Task directions: Could you repeat word for word only the lines from the one containing "edge_attr_32: float32 [412500, 32]" to the last line of the data below?

*** Data to use ***

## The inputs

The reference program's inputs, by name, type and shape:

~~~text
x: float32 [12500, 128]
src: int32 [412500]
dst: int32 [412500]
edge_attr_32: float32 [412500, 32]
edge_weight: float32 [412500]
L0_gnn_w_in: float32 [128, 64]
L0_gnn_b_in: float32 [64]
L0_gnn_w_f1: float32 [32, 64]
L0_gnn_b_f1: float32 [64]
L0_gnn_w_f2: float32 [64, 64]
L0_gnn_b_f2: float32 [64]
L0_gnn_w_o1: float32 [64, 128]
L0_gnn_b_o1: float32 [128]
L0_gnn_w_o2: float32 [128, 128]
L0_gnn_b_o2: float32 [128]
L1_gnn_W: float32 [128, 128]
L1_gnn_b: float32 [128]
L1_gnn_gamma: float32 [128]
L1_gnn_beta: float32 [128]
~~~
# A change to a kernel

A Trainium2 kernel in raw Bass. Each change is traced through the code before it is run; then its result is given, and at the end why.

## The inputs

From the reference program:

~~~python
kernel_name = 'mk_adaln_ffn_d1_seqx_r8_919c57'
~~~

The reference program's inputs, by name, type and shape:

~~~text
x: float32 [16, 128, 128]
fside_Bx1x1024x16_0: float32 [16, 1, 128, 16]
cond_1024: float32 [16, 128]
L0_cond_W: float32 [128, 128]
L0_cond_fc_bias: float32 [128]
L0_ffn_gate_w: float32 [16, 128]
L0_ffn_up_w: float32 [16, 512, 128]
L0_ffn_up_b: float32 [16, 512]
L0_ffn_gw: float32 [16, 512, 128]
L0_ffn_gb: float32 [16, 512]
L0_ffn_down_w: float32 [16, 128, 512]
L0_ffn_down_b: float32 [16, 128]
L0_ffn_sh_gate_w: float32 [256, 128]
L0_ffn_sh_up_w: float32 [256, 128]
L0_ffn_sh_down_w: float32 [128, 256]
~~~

*** End of Data to use ***

Written response:
edge_attr_32: float32 [412500, 32]
edge_weight: float32 [412500]
L0_gnn_w_in: float32 [128, 64]
L0_gnn_b_in: float32 [64]
L0_gnn_w_f1: float32 [32, 64]
L0_gnn_b_f1: float32 [64]
L0_gnn_w_f2: float32 [64, 64]
L0_gnn_b_f2: float32 [64]
L0_gnn_w_o1: float32 [64, 128]
L0_gnn_b_o1: float32 [128]
L0_gnn_w_o2: float32 [128, 128]
L0_gnn_b_o2: float32 [128]
L1_gnn_W: float32 [128, 128]
L1_gnn_b: float32 [128]
L1_gnn_gamma: float32 [128]
L1_gnn_beta: float32 [128]
~~~
# A change to a kernel

A Trainium2 kernel in raw Bass. Each change is traced through the code before it is run; then its result is given, and at the end why.

## The inputs

From the reference program:

~~~python
kernel_name = 'mk_adaln_ffn_d1_seqx_r8_919c57'
~~~

The reference program's inputs, by name, type and shape:

~~~text
x: float32 [16, 128, 128]
fside_Bx1x1024x16_0: float32 [16, 1, 128, 16]
cond_1024: float32 [16, 128]
L0_cond_W: float32 [128, 128]
L0_cond_fc_bias: float32 [128]
L0_ffn_gate_w: float32 [16, 128]
L0_ffn_up_w: float32 [16, 512, 128]
L0_ffn_up_b: float32 [16, 512]
L0_ffn_gw: float32 [16, 512, 128]
L0_ffn_gb: float32 [16, 512]
L0_ffn_down_w: float32 [16, 128, 512]
L0_ffn_down_b: float32 [16, 128]
L0_ffn_sh_gate_w: float32 [256, 128]
L0_ffn_sh_up_w: float32 [256, 128]
L0_ffn_sh_down_w: float32 [128, 256]
~~~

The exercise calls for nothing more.